*What you will do*
Within this material, find every line where the string "Fori" appears, and copy it out.

*Provided material*
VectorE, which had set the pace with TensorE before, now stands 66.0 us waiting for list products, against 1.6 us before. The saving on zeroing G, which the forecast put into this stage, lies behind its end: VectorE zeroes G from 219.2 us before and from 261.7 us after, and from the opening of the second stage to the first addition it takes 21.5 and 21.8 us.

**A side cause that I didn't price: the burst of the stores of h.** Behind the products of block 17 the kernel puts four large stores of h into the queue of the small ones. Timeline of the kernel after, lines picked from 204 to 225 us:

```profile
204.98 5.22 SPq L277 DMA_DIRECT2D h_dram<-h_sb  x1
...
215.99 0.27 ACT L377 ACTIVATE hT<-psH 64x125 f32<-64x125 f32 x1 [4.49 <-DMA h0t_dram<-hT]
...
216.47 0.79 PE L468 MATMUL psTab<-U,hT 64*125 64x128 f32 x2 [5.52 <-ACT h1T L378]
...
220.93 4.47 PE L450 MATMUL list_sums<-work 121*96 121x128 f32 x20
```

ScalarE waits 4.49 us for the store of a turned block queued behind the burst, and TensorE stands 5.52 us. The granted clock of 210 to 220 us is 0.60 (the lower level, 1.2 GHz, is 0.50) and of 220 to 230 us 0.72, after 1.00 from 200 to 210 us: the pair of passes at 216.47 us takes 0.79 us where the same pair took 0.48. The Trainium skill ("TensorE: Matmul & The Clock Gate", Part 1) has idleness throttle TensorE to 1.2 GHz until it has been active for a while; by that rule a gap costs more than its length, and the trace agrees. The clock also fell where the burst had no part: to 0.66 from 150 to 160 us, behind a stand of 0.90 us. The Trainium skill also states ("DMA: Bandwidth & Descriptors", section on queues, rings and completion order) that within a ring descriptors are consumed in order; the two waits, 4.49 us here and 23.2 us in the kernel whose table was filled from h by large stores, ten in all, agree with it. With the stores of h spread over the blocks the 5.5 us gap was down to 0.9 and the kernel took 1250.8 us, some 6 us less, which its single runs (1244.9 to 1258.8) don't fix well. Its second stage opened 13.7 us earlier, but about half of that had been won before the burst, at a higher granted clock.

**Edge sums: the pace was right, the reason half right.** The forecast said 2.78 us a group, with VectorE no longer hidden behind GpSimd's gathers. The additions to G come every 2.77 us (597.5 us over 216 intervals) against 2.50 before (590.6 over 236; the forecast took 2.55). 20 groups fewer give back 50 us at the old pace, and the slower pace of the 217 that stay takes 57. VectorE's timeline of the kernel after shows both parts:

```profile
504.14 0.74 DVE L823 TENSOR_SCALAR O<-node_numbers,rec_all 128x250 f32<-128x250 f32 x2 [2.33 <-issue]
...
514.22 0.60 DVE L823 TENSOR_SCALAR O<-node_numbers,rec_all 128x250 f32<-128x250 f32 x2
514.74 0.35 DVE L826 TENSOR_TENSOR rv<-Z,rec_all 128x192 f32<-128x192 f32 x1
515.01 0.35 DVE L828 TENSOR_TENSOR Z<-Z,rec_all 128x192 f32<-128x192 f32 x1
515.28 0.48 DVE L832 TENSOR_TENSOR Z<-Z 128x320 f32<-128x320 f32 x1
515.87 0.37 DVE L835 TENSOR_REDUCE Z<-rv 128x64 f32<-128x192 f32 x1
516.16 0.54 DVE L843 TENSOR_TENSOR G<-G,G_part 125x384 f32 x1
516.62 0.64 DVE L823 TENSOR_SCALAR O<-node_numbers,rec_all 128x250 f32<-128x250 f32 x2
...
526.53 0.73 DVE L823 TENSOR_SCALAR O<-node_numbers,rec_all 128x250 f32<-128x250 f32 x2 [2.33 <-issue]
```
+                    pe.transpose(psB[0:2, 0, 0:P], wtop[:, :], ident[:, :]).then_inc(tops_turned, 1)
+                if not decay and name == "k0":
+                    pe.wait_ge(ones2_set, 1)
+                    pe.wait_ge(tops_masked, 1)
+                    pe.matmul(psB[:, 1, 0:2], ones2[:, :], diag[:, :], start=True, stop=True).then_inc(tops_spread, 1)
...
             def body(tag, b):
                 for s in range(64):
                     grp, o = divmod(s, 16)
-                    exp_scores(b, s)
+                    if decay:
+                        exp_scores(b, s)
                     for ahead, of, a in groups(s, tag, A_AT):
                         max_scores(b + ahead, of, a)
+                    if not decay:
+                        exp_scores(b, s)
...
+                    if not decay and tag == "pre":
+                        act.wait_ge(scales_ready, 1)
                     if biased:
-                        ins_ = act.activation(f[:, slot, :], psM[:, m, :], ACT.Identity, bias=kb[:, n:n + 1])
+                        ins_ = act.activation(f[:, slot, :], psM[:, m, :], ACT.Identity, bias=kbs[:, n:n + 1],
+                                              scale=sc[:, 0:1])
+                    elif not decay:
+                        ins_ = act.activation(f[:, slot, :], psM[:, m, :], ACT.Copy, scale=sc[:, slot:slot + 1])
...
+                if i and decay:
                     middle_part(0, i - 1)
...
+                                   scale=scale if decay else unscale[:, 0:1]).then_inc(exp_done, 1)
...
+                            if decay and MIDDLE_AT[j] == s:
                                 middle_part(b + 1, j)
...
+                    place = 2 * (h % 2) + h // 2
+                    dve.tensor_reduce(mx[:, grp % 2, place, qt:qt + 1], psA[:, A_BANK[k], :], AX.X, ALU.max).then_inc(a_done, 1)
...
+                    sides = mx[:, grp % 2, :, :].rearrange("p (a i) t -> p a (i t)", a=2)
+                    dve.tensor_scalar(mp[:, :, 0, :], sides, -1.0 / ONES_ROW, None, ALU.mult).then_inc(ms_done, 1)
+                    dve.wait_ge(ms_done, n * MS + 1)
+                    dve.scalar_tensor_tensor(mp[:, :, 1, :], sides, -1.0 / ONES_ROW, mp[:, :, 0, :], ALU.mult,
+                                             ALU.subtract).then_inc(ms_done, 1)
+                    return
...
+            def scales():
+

...

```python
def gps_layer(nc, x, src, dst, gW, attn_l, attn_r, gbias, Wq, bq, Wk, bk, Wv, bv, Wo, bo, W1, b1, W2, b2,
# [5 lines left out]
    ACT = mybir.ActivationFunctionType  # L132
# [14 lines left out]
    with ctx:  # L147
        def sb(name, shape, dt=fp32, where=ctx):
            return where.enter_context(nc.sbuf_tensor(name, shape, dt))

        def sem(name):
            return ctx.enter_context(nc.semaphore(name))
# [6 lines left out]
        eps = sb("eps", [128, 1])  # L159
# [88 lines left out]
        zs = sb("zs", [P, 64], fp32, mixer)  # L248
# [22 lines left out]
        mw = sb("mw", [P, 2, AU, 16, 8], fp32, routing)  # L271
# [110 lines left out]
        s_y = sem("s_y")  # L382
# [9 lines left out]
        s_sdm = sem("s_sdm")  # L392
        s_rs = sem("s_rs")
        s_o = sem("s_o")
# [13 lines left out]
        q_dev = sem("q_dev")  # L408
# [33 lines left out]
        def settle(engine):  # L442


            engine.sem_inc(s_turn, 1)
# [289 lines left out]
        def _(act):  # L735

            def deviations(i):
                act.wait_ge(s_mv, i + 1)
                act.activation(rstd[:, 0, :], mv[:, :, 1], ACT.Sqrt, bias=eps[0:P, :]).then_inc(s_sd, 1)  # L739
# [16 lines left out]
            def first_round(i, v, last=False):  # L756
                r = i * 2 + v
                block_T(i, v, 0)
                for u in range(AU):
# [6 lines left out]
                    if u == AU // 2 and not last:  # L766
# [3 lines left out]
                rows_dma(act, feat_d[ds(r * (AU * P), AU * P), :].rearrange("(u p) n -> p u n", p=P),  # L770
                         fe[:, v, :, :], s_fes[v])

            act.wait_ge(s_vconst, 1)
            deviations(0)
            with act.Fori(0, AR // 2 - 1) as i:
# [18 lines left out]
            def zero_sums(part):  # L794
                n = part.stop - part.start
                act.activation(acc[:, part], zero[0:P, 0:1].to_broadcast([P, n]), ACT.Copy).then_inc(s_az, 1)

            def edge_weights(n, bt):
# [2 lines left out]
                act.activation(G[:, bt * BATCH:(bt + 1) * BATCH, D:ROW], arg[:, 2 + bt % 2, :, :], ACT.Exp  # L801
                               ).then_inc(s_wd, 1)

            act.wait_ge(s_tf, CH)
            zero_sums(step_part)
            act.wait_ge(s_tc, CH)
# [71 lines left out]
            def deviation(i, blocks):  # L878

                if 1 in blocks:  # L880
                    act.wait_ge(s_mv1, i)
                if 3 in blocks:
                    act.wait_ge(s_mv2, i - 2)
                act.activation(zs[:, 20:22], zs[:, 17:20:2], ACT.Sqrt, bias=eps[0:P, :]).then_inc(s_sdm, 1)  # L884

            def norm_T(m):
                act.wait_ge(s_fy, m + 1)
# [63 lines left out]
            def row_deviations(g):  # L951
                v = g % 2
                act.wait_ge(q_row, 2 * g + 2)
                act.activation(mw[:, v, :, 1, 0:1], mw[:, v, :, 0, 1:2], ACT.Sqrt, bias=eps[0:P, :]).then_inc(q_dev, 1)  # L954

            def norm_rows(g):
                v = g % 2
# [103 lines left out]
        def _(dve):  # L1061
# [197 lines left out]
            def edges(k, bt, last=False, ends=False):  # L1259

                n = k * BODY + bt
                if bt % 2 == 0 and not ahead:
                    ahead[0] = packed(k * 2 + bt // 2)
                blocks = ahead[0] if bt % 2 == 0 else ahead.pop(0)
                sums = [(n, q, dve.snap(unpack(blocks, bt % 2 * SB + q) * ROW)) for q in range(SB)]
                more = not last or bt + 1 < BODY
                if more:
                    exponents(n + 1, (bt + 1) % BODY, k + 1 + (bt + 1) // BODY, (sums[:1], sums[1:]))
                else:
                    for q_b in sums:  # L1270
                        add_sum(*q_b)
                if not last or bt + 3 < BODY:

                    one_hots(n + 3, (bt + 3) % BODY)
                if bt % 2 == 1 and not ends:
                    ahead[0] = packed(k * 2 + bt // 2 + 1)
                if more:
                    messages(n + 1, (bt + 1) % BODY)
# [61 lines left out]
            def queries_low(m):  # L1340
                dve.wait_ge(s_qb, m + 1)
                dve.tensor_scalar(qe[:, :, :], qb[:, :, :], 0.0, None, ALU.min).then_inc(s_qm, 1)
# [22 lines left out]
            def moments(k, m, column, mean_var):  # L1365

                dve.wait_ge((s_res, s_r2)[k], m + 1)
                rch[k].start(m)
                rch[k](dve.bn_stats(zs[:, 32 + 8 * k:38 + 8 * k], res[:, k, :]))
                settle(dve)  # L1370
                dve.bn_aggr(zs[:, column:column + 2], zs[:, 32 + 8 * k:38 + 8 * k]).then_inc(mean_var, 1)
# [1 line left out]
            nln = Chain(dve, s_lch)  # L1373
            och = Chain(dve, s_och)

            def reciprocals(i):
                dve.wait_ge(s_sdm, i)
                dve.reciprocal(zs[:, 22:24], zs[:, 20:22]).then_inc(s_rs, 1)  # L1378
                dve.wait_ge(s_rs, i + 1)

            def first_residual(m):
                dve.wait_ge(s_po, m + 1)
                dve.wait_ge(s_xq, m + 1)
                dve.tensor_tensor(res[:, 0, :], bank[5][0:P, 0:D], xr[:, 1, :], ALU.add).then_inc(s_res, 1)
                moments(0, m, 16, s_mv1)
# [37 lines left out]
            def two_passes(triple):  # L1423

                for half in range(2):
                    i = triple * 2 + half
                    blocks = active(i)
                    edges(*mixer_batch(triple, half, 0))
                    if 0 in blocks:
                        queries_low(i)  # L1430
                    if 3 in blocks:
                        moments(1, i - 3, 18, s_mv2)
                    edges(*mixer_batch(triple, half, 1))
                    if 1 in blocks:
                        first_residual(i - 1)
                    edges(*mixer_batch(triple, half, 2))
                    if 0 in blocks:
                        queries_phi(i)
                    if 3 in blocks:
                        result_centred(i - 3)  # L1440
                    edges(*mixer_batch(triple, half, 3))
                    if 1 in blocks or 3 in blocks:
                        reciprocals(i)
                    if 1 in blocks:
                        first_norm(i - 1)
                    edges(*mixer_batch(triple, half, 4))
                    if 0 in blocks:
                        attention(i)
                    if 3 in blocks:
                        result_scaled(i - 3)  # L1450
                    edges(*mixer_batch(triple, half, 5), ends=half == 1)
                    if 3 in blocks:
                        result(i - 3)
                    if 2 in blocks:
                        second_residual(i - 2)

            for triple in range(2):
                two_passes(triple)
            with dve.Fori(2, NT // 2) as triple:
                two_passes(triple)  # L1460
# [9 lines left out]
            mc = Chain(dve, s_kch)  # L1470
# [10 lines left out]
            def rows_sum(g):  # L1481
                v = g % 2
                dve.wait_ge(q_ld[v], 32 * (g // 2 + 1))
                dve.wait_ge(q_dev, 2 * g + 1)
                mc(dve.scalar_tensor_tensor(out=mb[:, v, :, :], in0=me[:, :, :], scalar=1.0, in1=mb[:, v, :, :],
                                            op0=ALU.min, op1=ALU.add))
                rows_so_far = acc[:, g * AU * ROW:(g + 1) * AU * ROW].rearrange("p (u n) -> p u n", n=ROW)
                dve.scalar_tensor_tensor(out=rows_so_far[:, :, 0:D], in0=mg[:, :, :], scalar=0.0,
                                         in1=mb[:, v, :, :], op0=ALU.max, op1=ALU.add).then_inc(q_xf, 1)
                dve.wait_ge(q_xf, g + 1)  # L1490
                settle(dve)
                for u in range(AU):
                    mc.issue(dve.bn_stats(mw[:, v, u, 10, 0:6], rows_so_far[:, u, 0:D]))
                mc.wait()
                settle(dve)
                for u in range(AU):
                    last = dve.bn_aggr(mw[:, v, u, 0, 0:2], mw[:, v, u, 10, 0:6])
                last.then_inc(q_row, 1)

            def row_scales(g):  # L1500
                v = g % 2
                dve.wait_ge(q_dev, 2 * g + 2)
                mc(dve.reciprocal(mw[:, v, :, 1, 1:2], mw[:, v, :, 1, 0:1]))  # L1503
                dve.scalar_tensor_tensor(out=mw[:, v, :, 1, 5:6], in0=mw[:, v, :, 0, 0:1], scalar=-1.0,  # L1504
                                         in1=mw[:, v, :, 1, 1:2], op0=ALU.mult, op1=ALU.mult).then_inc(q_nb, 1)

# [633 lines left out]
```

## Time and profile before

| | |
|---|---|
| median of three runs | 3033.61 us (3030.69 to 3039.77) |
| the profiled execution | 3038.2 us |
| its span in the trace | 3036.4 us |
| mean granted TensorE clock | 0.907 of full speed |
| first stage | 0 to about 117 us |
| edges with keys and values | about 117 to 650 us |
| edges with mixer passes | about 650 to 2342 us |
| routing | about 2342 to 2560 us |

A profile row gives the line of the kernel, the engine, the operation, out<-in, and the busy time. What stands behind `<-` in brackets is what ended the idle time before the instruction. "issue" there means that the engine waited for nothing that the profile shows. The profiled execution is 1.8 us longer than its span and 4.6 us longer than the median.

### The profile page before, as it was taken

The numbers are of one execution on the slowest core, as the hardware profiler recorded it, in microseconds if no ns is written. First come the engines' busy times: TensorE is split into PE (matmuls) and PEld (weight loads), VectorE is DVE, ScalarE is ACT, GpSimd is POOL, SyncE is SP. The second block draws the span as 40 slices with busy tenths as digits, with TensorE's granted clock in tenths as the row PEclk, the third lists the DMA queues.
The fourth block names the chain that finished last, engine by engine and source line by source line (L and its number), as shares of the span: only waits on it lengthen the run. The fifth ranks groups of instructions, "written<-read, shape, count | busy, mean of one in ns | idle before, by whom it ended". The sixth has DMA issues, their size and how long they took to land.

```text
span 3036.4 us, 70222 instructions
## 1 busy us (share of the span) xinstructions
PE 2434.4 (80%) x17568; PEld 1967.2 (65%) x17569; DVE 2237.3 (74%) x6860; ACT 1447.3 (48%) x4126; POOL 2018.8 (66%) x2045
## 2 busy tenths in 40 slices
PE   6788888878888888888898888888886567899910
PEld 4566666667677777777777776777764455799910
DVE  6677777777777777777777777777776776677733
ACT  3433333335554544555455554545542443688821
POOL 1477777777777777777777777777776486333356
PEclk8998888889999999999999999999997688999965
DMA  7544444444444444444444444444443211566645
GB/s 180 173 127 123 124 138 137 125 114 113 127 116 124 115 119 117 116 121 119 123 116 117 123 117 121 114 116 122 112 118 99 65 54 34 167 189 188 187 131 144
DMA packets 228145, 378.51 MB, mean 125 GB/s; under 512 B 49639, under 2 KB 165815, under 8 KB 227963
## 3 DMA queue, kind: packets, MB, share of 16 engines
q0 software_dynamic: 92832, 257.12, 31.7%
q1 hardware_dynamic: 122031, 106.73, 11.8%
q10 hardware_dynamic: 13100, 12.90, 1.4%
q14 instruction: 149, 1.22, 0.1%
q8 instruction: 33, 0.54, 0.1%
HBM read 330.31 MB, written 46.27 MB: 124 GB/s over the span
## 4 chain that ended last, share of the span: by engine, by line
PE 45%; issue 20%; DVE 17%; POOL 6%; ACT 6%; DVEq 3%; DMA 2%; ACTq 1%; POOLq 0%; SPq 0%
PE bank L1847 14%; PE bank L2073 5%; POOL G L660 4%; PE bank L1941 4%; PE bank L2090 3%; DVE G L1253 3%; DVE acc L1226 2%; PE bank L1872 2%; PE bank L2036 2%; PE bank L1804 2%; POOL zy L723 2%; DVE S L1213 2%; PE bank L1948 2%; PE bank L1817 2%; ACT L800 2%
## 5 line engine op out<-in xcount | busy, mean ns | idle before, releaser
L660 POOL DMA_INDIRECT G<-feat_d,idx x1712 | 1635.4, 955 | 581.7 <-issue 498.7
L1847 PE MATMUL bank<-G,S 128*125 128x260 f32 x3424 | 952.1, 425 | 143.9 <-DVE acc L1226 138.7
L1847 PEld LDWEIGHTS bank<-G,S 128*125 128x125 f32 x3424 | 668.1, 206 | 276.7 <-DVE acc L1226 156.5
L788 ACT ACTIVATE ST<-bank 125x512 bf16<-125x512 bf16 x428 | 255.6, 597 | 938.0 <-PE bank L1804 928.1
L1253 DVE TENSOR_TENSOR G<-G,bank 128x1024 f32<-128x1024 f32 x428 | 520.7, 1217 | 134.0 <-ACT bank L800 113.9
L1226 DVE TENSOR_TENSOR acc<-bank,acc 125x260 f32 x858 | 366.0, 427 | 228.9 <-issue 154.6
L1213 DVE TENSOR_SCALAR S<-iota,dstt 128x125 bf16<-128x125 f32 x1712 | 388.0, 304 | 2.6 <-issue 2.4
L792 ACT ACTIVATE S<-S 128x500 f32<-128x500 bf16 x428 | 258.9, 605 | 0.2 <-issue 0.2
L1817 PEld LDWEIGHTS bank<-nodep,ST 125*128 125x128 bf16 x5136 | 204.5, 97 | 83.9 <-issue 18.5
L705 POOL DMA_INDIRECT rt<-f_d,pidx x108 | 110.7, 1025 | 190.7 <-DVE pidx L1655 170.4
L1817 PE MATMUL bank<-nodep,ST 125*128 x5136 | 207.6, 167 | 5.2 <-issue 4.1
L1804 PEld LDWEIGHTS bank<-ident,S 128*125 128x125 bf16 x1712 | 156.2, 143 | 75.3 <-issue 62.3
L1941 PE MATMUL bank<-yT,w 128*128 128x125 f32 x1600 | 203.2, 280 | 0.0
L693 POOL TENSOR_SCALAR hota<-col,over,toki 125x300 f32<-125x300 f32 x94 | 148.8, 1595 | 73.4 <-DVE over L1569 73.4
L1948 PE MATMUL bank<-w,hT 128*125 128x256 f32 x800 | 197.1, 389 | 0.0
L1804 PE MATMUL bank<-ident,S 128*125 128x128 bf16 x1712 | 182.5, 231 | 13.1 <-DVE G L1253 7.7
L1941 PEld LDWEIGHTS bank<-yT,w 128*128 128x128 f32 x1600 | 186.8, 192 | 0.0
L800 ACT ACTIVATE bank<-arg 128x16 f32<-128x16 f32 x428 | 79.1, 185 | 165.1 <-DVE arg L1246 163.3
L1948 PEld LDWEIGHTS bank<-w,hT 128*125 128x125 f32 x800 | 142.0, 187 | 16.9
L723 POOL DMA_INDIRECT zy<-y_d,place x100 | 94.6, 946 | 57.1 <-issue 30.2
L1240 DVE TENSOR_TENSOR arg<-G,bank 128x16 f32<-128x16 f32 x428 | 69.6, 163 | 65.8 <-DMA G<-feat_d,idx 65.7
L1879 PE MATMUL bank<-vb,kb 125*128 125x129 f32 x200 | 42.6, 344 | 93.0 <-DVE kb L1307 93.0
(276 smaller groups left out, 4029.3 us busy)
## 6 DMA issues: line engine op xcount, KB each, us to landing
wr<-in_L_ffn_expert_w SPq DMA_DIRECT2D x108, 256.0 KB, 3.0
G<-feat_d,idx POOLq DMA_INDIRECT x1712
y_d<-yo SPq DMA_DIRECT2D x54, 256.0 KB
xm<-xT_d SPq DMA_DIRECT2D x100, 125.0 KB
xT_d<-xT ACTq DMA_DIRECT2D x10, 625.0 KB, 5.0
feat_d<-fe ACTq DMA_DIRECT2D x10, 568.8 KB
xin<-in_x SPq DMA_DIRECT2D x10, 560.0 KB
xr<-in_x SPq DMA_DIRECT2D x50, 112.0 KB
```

*Task result*
            with act.Fori(0, AR // 2 - 1) as i:
            with dve.Fori(2, NT // 2) as triple:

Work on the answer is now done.